I grani antichi siciliani sono sotto attacco. Essi rappresentano un’eccellenza che tutto il mondo ci invidia per le straordinarie proprietà nutritive. Oggi in Sicilia risultano seminati a grano duro circa 290.000 ettari, ma di questi solo 3.000 sono coltivati a “grani antichi”. In appena un secolo, almeno un centinaio di grani antichi sono spariti dal paesaggio siciliano. Oggi ne sono sopravvissuti 52, grazie al lavoro lungimirante di pochi contadini-profeti, per decenni isolati, derisi quando non criminalizzati. Ma di recente è successo un fatto che definire assurdo è poco”.
E’ quanto dichiara l’europarlamentare del Movimento 5 Stelle Ignazio Corrao, autore di strenue battaglie parlamentari a tutela delle eccellenze agroalimentari del territorio. “Un attacco volgare e che potremmo definire quasi blasfemo – spiega Corrao -. La società «Terre e Tradizioni», con sede in Verona ha fatto recapitare a tutte le aziende siciliane, le quali commerciano prodotti contenenti il grano «Timilia», una lettera di diffida al fine di segnalare che la denominazione TIMILIA è un marchio registrato e invitare le aziende a cessare con effetto immediato l’utilizzo del nome Timilia. Nella seconda metà del secolo scorso il Timilia era giunto quasi alla totale estinzione, a causa della diffusione delle colture di massa con varietà limitate e di gran resa; oggi molti agricoltori siciliani, grazie alla maggiore sensibilità verso la coltivazioni più naturali e i prodotti biologici, hanno deciso di riprendere a coltivarlo, ricavando una farina naturale che ne fa un prodotto raro e pregiato.
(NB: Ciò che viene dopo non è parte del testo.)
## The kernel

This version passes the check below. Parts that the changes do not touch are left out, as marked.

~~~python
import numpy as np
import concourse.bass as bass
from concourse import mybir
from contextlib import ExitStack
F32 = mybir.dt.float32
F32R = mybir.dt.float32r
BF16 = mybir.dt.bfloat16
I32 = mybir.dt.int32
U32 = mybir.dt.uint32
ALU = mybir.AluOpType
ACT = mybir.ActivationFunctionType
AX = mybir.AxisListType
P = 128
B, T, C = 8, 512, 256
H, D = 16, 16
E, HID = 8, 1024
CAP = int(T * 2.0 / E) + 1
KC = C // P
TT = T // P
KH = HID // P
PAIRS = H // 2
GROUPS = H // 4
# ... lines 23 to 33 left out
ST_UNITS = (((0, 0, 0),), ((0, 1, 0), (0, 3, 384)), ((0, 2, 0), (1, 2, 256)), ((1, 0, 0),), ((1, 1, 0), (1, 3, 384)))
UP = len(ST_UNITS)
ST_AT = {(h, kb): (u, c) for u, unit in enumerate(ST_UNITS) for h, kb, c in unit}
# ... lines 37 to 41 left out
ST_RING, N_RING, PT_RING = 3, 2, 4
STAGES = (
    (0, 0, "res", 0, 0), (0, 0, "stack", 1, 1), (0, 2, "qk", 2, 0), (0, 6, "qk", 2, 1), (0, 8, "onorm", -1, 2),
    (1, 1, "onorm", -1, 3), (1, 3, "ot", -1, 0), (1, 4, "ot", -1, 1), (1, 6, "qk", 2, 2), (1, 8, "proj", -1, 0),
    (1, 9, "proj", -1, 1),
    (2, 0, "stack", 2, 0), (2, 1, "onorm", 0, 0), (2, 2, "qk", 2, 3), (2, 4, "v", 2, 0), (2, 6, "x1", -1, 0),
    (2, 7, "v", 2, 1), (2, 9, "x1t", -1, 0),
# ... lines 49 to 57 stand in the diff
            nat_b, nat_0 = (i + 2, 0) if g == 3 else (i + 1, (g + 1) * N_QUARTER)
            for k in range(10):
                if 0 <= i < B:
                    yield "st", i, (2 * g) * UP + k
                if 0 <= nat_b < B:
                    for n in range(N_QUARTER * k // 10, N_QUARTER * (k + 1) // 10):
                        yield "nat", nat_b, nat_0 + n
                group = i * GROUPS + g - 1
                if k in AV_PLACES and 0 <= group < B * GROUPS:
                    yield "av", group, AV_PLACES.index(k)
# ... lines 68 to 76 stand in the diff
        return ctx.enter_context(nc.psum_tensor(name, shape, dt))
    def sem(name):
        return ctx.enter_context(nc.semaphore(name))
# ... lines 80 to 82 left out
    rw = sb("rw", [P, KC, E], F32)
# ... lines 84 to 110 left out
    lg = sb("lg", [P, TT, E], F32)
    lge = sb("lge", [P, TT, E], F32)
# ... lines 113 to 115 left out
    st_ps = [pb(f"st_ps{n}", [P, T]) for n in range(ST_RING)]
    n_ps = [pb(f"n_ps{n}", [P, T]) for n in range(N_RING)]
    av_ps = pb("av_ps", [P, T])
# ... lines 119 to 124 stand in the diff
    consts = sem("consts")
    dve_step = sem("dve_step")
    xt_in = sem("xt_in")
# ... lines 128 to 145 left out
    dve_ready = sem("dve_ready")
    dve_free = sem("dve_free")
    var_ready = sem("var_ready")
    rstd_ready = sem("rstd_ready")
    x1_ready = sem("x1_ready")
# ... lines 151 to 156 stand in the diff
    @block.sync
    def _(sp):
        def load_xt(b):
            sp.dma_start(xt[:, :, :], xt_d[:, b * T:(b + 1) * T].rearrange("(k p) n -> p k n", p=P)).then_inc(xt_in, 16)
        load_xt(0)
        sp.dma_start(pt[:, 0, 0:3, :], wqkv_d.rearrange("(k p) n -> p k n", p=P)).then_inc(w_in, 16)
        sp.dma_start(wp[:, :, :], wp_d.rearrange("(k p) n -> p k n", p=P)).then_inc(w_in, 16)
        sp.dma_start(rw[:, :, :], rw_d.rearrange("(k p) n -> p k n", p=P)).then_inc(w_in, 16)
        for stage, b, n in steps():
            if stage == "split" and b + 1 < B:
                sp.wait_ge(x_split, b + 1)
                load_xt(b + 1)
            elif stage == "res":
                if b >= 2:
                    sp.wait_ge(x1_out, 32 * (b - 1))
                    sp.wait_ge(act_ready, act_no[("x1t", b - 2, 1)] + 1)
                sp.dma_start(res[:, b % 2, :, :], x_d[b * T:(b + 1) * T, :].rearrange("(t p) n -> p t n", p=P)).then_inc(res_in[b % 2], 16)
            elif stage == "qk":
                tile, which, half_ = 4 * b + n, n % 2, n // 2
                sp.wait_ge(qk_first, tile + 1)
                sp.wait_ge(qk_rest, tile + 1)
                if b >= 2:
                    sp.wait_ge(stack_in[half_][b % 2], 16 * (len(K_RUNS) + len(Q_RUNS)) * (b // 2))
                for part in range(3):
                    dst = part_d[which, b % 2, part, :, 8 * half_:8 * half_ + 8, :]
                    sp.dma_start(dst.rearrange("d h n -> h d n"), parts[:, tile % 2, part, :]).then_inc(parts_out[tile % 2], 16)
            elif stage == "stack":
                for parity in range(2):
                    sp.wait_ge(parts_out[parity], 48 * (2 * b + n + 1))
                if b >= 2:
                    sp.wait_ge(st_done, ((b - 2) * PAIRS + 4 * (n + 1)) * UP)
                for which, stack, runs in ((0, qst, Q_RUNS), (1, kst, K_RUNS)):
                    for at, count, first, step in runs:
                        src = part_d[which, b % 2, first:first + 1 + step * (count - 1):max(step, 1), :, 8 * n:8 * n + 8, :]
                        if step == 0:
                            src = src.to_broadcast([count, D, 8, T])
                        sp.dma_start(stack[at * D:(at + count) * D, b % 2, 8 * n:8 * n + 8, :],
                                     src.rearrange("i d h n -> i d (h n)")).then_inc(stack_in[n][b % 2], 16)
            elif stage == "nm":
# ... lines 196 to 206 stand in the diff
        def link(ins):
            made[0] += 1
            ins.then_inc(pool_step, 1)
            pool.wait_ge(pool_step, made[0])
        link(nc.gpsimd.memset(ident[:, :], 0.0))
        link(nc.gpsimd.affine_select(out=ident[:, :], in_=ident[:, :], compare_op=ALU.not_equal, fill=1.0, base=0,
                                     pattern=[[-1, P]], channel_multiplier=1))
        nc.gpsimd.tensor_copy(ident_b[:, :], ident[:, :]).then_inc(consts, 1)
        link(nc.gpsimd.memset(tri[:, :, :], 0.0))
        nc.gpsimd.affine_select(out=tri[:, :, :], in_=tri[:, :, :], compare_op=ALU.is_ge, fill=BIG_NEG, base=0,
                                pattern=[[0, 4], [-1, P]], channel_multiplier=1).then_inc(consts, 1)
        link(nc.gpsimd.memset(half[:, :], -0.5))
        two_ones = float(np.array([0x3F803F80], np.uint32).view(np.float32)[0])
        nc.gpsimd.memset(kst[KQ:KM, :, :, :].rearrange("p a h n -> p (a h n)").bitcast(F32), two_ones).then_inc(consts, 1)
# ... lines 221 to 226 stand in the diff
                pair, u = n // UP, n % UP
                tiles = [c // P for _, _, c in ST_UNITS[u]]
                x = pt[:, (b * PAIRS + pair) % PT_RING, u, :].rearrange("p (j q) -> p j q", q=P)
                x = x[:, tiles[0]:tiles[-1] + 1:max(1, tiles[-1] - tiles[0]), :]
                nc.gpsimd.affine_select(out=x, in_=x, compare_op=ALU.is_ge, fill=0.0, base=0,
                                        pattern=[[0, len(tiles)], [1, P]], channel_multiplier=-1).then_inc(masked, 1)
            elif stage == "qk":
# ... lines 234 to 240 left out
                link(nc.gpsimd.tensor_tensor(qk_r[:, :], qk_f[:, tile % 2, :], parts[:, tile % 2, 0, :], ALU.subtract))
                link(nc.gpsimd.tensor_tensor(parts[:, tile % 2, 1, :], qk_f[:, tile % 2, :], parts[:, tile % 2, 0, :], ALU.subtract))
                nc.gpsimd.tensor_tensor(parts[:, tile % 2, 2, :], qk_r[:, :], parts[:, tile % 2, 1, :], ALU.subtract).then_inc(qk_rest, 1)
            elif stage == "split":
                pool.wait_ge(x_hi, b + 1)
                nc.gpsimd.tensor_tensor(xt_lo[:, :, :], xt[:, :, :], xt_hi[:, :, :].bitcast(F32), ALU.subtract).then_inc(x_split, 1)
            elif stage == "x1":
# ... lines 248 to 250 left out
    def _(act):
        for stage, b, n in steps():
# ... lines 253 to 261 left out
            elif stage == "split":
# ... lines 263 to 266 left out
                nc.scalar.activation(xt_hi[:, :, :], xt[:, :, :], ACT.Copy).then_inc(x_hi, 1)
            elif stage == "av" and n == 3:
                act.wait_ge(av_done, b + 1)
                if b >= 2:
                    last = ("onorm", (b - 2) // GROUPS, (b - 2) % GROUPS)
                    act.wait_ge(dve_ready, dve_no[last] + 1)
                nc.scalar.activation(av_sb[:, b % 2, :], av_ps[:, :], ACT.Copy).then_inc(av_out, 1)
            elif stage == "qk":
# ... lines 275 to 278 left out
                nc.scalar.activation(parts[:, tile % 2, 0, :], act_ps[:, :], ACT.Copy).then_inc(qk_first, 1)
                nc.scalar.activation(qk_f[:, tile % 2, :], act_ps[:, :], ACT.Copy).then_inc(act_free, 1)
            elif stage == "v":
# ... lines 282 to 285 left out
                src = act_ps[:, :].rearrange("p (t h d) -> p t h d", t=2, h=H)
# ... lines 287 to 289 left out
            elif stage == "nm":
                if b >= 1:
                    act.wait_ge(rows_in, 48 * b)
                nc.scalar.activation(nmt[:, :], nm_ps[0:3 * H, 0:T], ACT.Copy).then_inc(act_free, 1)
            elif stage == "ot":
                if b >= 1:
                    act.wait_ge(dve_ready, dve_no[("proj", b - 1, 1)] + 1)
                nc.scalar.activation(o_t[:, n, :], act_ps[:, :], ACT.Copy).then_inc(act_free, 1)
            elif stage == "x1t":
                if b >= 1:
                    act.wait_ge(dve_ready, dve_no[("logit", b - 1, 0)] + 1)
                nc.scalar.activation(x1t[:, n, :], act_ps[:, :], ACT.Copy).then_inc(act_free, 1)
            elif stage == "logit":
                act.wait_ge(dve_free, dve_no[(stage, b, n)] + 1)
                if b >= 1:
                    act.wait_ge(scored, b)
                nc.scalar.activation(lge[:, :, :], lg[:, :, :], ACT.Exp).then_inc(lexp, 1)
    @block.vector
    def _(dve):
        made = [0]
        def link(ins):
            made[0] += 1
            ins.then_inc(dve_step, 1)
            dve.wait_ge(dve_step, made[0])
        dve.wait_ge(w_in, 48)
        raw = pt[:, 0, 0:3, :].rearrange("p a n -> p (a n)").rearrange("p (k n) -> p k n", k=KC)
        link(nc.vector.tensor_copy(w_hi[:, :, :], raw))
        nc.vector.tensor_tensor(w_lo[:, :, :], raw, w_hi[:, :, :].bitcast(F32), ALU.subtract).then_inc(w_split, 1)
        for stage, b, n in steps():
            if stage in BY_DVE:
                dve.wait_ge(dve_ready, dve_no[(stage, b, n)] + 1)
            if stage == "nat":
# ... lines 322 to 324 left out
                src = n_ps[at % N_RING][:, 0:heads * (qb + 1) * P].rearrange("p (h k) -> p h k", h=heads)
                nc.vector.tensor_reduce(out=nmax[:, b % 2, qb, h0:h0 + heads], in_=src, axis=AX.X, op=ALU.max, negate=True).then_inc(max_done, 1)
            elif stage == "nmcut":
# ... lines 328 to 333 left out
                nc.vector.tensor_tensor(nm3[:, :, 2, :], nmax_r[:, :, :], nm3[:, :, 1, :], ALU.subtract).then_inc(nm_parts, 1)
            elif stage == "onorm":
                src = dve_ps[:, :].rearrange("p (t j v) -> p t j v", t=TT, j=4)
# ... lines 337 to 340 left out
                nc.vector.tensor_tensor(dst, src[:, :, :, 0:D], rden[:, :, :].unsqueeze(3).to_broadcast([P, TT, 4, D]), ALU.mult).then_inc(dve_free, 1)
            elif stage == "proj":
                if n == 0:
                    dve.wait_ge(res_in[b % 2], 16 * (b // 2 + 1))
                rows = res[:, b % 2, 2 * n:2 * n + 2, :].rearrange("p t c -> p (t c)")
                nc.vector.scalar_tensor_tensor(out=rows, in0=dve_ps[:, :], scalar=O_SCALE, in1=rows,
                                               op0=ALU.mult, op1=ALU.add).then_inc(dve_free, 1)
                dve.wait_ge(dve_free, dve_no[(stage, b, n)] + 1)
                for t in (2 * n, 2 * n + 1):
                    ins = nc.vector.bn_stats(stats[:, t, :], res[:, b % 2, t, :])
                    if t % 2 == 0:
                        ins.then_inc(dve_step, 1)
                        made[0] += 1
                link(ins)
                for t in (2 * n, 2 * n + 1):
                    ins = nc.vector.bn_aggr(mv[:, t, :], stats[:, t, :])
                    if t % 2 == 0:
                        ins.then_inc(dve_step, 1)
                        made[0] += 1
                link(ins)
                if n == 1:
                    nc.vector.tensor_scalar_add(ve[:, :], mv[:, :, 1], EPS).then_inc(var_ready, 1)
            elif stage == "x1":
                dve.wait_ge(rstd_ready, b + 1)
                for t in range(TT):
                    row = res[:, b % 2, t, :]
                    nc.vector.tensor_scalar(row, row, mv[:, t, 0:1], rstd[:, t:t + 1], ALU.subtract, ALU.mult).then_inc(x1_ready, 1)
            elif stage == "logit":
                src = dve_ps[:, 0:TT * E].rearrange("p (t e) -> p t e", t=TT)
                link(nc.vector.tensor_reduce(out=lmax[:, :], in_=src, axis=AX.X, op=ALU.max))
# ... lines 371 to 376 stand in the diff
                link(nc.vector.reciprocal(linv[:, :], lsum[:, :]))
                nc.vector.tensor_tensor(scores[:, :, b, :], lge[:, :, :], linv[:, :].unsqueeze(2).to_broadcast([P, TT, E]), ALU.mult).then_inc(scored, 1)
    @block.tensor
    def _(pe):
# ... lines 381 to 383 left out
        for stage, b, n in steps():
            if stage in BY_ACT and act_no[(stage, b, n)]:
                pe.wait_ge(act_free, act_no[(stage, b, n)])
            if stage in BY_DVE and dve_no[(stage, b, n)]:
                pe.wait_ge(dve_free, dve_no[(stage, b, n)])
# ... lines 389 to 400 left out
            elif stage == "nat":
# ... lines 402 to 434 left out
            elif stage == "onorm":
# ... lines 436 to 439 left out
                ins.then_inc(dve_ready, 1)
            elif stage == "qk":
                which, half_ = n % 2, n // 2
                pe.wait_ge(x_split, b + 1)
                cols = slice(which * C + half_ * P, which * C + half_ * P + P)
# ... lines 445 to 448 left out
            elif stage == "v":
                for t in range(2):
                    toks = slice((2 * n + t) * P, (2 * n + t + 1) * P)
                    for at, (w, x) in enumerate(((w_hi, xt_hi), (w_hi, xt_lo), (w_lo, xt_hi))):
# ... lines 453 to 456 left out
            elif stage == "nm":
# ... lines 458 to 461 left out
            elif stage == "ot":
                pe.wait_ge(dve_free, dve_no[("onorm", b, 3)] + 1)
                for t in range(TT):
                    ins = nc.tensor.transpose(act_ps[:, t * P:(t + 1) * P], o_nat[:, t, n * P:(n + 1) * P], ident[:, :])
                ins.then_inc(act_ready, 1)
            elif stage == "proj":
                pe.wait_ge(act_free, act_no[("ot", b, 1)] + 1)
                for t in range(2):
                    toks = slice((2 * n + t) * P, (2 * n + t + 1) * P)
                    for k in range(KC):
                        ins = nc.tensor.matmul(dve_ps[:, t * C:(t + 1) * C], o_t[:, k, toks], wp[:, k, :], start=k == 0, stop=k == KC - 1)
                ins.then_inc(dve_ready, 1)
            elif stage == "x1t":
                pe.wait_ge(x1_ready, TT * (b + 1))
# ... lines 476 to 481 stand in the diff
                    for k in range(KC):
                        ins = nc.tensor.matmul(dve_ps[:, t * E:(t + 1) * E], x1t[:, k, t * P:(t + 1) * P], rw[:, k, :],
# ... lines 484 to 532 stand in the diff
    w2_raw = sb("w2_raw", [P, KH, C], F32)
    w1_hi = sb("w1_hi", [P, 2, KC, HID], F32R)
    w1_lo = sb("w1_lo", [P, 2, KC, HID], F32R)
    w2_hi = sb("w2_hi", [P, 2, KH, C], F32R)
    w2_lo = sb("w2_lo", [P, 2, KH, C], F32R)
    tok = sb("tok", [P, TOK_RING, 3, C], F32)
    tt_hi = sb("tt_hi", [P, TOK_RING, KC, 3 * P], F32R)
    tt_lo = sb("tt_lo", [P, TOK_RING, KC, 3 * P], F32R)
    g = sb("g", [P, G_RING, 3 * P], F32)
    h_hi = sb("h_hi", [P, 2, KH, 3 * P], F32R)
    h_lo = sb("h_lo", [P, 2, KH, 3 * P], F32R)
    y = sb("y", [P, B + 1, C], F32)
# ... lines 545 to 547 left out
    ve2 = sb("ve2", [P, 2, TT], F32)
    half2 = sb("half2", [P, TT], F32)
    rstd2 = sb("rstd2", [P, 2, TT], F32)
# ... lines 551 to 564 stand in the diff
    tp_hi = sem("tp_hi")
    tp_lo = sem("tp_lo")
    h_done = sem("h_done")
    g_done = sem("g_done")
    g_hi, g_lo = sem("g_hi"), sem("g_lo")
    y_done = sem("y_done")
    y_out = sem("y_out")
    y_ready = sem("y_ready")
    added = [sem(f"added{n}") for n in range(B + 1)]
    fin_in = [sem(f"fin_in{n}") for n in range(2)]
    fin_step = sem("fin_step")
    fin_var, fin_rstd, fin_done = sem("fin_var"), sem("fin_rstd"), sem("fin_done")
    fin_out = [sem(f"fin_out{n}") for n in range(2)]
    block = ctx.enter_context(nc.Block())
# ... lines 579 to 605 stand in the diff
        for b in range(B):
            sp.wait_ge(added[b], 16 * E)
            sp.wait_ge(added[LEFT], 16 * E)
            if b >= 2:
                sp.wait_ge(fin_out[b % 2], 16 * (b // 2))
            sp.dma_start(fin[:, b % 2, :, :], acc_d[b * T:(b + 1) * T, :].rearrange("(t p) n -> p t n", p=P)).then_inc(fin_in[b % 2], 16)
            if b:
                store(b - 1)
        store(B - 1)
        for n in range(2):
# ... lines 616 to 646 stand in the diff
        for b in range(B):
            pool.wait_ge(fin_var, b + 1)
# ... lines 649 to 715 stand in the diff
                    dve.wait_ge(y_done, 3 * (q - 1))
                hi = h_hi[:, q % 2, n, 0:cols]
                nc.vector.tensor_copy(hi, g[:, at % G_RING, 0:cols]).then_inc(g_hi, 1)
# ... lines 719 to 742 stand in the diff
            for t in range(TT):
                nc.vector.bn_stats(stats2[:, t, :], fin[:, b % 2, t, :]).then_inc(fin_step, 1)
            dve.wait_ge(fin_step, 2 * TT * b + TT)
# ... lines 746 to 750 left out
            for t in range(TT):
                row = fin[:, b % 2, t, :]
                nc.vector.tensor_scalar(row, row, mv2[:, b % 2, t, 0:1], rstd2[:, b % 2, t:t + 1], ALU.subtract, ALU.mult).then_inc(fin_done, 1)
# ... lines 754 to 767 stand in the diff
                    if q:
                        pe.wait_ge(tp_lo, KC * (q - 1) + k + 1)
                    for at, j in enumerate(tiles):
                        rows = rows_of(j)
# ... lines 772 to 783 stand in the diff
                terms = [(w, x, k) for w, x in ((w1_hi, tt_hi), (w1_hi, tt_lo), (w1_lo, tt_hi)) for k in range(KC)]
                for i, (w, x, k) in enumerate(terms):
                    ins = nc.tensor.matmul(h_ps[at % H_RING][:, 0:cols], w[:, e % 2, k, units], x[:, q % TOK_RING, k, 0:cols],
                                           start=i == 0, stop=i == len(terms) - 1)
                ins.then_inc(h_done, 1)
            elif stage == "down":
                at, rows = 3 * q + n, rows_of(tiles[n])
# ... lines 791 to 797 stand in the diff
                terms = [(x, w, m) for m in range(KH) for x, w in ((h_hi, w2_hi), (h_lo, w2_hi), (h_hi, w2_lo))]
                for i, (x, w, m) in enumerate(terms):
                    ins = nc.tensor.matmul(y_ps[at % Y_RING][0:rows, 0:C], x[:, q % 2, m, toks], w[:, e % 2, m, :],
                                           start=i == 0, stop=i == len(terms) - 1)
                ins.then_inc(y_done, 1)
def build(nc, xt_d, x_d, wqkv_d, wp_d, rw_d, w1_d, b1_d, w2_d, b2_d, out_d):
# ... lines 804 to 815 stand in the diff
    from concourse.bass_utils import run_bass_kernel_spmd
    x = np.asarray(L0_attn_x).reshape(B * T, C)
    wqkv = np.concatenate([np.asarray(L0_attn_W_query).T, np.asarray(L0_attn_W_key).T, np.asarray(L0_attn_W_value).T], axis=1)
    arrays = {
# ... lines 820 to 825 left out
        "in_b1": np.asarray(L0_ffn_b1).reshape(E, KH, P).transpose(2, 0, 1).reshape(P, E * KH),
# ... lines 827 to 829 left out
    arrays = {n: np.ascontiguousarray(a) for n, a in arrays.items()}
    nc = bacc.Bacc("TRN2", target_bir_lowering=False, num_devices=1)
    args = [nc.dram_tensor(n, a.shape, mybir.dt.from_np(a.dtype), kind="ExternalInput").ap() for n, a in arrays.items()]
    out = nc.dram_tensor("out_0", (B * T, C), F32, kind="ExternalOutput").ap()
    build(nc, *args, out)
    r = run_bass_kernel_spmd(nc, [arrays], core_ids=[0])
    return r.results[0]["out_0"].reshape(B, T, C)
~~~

Il Timilia è oggi coltivato soprattutto da piccole aziende che producono prodotti tipici della tradizione siciliana. Il Timilia è menzionato, come frumento tipico siciliano, nella pubblicazione n. 9 del 1942, della Stazione Sperimentale di Granicoltura della Sicilia, dal titolo «I frumenti siciliani».
Non solo! La società veronese si è impossessata anche dell’utilizzo privatistico delle storiche denominazioni degli “ANTICHI GRANI SICILIANI” (Timilia, Maiorca, Russello…) e della stessa definizione generale di “ANTICHI GRANI SICILIANI”, tutti “marchi registrati” – dal 2013. Per questo motivo, al fine di evitare un danno economico gravissimo, insostenibile, per tutte le aziende siciliane che commerciano prodotti contenenti il grano siciliano Timilia, abbiamo chiesto alla Commissione un parere rispetto a questa ignobile pretesa e come intendesse tutelare i produttori siciliani della Timilia.
La risposta – sottolinea l’europarlamentare Corrao – della Commissione, per bocca del Commissario Vytenis Andriukaitis, è chiara: “un marchio d’impresa registrato può essere dichiarato nullo se esso è composto esclusivamente da segni o indicazioni che nel commercio possono servire a designare la specie, la provenienza geografica, o altre caratteristiche del prodotto. I produttori siciliani sono pertanto liberi di richiedere una dichiarazione di nullità del marchio in questione secondo le norme italiane in materia di diritto dei marchi”. Questo riconoscimento è sicuramente un passo in avanti significativo, ma è solo l’inizio. Poco importa se nel frattempo la società veronese ha rinunciato alla titolarità dei marchi proponendone la cessione “a un centesimo” alla Stazione sperimentale di granicoltura di Caltagirone (struttura della Regione Siciliana). Siamo alla follia. Vendere ai siciliani ciò che è già dei siciliani! Combatteremo questa battaglia attraverso tutti i livelli istituzionali, fino alla fine, al fianco del movimento contadino Simenza, che raggruppa i produttori dei grani antichi siciliani. L’obiettivo – conclude l’eurodeputato alcamese – è non solo la cancellazione dei marchi che rubano la nostra storia, ma anche una decisa politica di slancio e promozione della produzione dei grani antichi una volta al governo della Sicilia”.